Toter Winkel der Öffentlichkeit

Sicher war sie nicht nur das Heimchen am Herd.
Trotzdem wird es im Prozess letztlich um die Frage gehen, ob Beate Zschäpe nur als Unterstützerin gesehen wird, die mit den eigentlichen Morden gar nichts zu tun hatte. Da kommt ein traditionelles Frauenbild der Verteidigung natürlich zupass. Wenn es gelingt, sie als diejenige zu inszenieren, die nur diese beiden Jungs versorgt hat, mal mit dem einen und mal mit dem anderen zusammen war und ansonsten die Katze gekrault hat – dann wirkt es gleich unwahrscheinlich, dass sie auch wehrlose Menschen ermordet hat.

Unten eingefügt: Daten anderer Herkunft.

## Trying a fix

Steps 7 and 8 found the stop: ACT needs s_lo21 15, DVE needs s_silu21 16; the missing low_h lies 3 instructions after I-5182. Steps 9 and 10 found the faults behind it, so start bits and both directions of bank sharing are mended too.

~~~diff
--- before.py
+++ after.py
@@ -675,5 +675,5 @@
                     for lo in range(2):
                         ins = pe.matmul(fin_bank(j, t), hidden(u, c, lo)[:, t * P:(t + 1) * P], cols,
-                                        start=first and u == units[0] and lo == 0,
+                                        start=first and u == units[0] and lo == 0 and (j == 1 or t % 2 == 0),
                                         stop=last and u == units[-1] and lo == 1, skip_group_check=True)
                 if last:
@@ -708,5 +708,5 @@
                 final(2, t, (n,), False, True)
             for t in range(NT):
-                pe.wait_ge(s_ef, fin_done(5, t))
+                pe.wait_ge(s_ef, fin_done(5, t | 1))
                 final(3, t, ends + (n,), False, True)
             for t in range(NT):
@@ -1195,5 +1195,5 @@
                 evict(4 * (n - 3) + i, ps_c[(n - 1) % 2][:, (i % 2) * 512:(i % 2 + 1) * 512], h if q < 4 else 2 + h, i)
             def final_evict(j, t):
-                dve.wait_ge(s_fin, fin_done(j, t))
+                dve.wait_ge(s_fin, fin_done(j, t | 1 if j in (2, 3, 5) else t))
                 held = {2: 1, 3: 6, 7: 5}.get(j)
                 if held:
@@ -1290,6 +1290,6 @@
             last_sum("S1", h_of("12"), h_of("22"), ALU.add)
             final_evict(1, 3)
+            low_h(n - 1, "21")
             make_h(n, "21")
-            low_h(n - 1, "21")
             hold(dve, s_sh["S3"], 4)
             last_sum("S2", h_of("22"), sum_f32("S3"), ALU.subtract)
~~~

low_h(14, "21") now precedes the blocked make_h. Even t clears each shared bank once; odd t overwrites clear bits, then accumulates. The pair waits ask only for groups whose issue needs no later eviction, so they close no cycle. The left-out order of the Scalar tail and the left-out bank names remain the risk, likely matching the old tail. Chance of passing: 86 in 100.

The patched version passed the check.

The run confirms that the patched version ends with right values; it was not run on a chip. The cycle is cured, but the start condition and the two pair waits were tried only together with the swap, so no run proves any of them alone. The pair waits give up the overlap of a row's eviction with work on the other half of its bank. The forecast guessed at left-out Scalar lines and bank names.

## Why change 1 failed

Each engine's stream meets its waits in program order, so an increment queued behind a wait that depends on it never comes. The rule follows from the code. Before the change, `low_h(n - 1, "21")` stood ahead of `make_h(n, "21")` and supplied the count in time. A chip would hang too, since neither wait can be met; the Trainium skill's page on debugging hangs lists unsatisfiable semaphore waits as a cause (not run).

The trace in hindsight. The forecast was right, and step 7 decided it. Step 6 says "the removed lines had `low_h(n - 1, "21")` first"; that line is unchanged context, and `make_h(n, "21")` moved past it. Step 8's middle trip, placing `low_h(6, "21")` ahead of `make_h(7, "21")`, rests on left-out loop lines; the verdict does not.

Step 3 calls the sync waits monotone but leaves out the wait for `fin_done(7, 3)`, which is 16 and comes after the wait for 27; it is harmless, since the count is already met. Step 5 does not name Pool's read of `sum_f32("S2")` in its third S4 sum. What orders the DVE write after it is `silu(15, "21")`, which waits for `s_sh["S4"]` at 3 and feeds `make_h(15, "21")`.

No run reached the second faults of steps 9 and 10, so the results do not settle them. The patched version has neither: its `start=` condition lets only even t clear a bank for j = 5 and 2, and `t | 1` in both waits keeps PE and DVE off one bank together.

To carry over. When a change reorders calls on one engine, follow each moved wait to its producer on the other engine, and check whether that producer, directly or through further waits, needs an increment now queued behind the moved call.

Weil Bilder von Männlichkeit und Weiblichkeit noch immer an bestimmte Rollenzuschreibungen von Opfer oder Täter geknüpft werden und es deshalb schwerer fällt, Frauen als Terroristinnen wahrzunehmen.
Ja. Gewiss koppeln sich an Bilder von Frauen oder auch Kindern Vorstellungen von Unschuld, Gewaltlosigkeit. Das ist sicherlich auch der Grund, warum Extremisten oftmals Frauen oder Kinder zu Selbstmordattentaten drängen oder zwingen – weil sie für die Gegner traditionell nicht so leicht als Gefahr auszumachen sind. Es entspricht ja zunächst einmal auch der Sozialisation und der Erfahrung, dass Frauen und Kinder eher schutzbedürftig und verletzbar sind.

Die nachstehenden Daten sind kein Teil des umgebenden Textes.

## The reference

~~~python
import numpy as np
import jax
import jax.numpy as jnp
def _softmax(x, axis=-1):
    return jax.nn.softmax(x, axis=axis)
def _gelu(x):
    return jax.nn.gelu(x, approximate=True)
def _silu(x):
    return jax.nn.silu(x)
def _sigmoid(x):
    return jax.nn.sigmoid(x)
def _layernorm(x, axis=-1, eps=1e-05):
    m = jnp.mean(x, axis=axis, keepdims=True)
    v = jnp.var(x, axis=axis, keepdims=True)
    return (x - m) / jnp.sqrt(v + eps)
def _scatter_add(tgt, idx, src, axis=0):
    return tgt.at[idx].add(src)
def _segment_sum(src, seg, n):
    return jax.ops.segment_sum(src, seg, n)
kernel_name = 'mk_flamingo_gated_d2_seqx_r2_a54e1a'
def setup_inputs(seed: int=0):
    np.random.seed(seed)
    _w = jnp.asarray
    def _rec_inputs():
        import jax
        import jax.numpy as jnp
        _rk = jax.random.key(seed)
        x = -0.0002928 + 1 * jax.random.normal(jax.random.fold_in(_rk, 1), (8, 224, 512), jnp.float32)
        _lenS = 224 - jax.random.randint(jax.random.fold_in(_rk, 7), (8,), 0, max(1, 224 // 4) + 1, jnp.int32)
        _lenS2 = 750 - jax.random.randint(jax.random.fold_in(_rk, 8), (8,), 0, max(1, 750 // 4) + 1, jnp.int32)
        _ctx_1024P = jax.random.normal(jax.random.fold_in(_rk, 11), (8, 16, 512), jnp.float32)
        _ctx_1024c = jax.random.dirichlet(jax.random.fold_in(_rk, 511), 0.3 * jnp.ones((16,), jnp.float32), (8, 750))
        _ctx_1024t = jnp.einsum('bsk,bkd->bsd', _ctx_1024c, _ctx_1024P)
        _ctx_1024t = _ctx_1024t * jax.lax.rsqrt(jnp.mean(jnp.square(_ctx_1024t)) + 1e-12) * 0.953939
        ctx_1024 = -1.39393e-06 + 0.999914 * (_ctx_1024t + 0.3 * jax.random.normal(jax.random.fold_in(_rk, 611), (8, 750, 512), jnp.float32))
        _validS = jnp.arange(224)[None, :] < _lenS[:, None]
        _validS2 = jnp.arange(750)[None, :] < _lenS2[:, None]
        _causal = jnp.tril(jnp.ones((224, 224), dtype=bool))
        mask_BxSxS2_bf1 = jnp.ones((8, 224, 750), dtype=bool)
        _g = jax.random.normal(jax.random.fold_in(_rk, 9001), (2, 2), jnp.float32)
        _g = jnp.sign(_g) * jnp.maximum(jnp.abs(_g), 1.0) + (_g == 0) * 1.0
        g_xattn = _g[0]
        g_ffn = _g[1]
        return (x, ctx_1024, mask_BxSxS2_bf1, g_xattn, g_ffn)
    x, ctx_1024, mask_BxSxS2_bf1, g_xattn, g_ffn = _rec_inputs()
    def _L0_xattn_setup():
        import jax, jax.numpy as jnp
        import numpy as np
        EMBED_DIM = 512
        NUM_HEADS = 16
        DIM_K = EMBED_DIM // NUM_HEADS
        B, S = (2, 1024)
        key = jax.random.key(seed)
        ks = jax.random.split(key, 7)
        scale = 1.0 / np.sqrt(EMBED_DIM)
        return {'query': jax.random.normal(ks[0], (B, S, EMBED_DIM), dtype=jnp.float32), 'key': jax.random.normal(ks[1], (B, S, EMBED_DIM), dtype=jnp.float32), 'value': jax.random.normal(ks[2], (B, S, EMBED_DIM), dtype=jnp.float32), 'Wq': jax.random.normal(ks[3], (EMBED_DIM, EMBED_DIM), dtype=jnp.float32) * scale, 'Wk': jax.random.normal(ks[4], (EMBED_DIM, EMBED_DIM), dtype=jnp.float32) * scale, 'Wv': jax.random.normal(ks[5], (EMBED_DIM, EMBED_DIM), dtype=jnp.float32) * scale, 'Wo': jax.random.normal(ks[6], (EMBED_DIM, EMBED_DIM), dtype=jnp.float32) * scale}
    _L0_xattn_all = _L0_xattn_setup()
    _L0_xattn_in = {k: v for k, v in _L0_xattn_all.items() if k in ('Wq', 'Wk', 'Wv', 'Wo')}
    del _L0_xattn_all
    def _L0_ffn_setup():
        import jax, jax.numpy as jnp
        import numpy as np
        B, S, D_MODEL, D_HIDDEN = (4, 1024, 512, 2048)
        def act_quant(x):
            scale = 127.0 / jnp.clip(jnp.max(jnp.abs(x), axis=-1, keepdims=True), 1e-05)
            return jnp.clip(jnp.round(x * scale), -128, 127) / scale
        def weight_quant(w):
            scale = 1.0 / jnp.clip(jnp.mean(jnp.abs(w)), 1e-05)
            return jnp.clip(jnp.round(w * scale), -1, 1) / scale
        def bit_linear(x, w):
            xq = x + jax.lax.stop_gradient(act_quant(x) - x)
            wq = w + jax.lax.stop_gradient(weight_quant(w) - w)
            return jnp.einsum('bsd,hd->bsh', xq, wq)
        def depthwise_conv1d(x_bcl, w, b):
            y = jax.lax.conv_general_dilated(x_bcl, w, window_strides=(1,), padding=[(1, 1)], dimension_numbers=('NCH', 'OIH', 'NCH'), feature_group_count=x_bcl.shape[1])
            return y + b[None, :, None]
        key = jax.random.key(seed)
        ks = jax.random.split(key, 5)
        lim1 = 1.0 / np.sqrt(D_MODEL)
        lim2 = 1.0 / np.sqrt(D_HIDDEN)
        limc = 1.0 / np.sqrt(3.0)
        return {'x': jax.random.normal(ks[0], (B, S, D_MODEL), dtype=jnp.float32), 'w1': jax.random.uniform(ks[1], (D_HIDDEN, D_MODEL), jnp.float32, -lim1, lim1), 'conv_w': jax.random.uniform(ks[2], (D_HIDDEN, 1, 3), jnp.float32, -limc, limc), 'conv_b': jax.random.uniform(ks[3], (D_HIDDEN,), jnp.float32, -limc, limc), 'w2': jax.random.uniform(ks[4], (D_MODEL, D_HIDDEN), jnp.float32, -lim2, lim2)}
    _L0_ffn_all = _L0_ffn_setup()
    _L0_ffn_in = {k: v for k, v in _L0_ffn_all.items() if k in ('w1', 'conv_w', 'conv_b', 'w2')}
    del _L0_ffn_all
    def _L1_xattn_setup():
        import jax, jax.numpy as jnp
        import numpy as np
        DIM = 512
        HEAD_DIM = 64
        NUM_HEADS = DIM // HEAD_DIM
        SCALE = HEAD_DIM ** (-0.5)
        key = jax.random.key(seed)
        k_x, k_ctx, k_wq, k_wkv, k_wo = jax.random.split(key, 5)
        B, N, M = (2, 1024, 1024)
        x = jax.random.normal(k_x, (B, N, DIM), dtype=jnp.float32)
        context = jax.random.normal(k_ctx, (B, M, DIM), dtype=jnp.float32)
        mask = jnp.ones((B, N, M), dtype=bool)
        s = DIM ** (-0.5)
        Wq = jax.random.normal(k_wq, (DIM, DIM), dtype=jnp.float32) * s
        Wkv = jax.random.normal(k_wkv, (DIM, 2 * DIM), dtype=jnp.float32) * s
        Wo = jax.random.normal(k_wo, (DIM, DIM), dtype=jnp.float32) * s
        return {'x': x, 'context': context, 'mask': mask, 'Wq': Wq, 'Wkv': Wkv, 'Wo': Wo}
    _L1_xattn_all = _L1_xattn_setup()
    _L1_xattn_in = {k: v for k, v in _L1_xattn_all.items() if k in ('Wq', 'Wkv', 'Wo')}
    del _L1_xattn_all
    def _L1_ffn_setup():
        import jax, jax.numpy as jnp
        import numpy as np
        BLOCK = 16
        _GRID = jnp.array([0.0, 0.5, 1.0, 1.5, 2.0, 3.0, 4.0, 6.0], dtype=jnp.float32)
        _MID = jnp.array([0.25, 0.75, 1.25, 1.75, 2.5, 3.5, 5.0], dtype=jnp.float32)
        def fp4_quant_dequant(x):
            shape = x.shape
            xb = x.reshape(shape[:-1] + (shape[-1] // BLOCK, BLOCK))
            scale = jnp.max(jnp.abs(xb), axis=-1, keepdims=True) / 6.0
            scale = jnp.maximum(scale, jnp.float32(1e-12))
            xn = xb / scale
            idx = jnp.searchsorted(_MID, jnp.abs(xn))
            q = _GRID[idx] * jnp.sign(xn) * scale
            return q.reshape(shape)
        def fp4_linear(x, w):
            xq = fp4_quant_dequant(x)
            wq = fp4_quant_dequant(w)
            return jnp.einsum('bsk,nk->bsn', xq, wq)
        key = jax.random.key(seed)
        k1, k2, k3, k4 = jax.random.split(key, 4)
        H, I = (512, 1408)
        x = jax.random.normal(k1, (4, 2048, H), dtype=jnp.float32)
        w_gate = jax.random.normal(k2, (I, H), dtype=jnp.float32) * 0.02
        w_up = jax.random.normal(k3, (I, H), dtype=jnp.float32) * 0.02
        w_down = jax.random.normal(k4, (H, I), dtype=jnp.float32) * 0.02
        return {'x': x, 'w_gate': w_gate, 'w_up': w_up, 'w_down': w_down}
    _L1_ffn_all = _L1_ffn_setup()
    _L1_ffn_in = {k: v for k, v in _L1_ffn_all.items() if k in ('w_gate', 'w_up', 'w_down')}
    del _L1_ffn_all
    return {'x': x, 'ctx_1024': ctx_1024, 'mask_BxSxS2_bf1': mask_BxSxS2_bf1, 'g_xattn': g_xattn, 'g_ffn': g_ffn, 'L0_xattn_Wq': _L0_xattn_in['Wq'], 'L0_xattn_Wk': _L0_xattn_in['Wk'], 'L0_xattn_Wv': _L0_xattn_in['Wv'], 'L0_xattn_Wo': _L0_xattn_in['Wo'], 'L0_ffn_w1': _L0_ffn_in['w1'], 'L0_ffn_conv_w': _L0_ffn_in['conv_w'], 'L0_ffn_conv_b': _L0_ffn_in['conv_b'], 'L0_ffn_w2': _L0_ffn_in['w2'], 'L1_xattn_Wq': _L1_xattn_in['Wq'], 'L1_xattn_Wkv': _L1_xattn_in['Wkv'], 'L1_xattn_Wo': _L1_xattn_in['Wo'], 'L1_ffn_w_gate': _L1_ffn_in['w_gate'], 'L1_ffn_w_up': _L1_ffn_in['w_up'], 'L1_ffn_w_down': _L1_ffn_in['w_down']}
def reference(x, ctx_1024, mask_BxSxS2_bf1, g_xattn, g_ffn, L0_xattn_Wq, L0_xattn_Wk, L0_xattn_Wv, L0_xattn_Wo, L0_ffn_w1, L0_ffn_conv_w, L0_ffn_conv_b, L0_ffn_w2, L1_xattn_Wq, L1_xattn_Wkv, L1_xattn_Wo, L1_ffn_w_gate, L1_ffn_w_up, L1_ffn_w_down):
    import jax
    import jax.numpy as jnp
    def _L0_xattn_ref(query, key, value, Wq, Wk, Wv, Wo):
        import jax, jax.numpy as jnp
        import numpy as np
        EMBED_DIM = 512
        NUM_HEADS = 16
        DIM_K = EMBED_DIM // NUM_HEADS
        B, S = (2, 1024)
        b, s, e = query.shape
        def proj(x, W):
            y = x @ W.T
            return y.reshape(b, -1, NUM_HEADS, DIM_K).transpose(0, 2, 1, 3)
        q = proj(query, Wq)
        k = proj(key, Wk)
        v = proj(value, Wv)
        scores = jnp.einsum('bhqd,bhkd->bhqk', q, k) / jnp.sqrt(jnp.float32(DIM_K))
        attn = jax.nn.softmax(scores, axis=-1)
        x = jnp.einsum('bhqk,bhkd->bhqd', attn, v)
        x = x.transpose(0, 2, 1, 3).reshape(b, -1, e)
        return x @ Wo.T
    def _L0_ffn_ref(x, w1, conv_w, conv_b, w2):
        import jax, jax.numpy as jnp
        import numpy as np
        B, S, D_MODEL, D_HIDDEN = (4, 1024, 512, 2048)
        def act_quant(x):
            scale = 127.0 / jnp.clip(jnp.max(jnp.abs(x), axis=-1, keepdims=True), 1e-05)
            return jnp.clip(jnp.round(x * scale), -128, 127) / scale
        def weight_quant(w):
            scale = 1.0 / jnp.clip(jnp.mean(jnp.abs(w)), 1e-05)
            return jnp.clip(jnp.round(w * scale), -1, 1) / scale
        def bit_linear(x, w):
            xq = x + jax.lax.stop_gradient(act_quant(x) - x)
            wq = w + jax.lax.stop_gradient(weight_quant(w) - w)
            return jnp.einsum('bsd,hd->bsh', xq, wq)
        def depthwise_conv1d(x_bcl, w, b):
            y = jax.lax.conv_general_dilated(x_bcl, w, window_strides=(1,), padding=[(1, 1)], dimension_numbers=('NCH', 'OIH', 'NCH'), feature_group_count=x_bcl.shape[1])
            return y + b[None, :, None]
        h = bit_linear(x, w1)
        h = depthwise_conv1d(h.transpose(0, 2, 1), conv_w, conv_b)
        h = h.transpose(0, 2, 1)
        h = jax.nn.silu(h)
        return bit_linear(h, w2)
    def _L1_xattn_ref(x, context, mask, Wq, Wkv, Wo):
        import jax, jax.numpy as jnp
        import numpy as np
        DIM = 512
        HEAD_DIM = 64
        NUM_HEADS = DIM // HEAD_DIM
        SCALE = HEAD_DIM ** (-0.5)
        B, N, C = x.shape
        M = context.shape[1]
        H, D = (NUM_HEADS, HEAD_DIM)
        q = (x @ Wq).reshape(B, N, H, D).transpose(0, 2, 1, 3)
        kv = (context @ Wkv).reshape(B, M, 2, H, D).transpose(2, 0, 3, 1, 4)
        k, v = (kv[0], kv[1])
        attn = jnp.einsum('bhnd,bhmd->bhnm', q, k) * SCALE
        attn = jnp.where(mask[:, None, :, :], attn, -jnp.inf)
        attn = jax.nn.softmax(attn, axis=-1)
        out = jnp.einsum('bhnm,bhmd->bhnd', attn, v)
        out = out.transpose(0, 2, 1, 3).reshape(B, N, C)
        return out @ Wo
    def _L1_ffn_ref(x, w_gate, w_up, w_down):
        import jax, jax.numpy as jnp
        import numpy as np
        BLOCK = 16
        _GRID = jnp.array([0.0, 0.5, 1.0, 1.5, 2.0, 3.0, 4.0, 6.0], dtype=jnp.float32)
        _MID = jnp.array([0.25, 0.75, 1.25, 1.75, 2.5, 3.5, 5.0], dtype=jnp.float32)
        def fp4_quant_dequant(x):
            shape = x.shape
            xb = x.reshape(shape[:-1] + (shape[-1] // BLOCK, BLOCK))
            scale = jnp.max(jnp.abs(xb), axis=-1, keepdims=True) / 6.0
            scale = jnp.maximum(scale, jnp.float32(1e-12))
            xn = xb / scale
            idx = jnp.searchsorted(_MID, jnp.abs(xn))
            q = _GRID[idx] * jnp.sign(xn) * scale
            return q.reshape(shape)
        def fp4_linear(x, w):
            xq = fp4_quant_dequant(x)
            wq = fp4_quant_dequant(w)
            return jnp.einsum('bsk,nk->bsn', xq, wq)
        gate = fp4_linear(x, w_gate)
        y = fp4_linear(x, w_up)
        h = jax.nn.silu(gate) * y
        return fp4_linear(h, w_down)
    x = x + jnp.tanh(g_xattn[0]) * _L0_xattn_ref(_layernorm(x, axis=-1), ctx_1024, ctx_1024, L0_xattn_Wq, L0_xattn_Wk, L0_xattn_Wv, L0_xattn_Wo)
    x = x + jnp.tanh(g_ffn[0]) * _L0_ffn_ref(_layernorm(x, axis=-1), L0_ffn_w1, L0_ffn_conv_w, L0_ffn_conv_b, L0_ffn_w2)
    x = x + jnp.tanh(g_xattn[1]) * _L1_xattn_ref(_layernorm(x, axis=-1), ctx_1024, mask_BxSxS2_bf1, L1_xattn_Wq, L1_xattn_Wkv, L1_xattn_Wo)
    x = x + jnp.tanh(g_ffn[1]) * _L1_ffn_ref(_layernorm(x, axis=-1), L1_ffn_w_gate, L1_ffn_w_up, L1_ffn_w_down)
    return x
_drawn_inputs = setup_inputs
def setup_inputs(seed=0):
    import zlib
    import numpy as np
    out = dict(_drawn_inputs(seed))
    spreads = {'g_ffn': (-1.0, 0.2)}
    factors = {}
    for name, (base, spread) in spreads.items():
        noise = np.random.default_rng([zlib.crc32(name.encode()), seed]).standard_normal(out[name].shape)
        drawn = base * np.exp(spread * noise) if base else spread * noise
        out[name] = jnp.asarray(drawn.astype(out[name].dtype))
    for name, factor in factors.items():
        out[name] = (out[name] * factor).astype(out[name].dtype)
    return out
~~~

Hier treffen weibliche Realität und traditionelles Rollenmuster in einer Form aufeinander, die der Wahrnehmung der komplexen männlich-weiblichen Wechselbeziehungen nicht unbedingt zugute kommt.
Das führt auch dazu, dass Männer als Opfer von Gewalt tabuisiert sind. Ich bin in Kenia gewesen, um über Kinderrechte zu schreiben. Dort gibt es Betreuungsheime für Mädchen, die misshandelt und missbraucht wurden – häufig von den eigenen Familienangehörigen. Für die kleinen Jungen, denen dasselbe widerfahren ist, gab es dagegen keine Unterkunft. Sexuelle Gewalt gegen Jungen oder Männer liegt oft im toten Winkel der Öffentlichkeit.

Das spiegelbildliche Verhältnis: So schwer es oft fällt, Frauen als Täterinnen zu denken, so schwer scheint es auch, Jungs oder Männer als Opfer von sexueller Gewalt zu sehen.
Ich glaube, es wäre gut, über eine Vielfalt von Verwundbarkeiten zu sprechen. Verletzlich ist, wer keine Macht hat, sich zu wehren. In dieser Lage sind manchmal Männer und sehr oft Frauen, Homosexuelle, Transgender. Es ist sinnvoller, über Macht auf der einen und Schutzlosigkeit und Verletzbarkeit auf der anderen Seite nachzudenken, denn dann bekommen wir auch all die in den Blick, die jeden Tag irgendwo auf der Welt angespuckt, gedemütigt, sexuell belästigt, gelyncht oder getötet werden, weil sie angeblich nicht der Norm entsprechen oder weil es die Machtverhältnisse eben erlauben.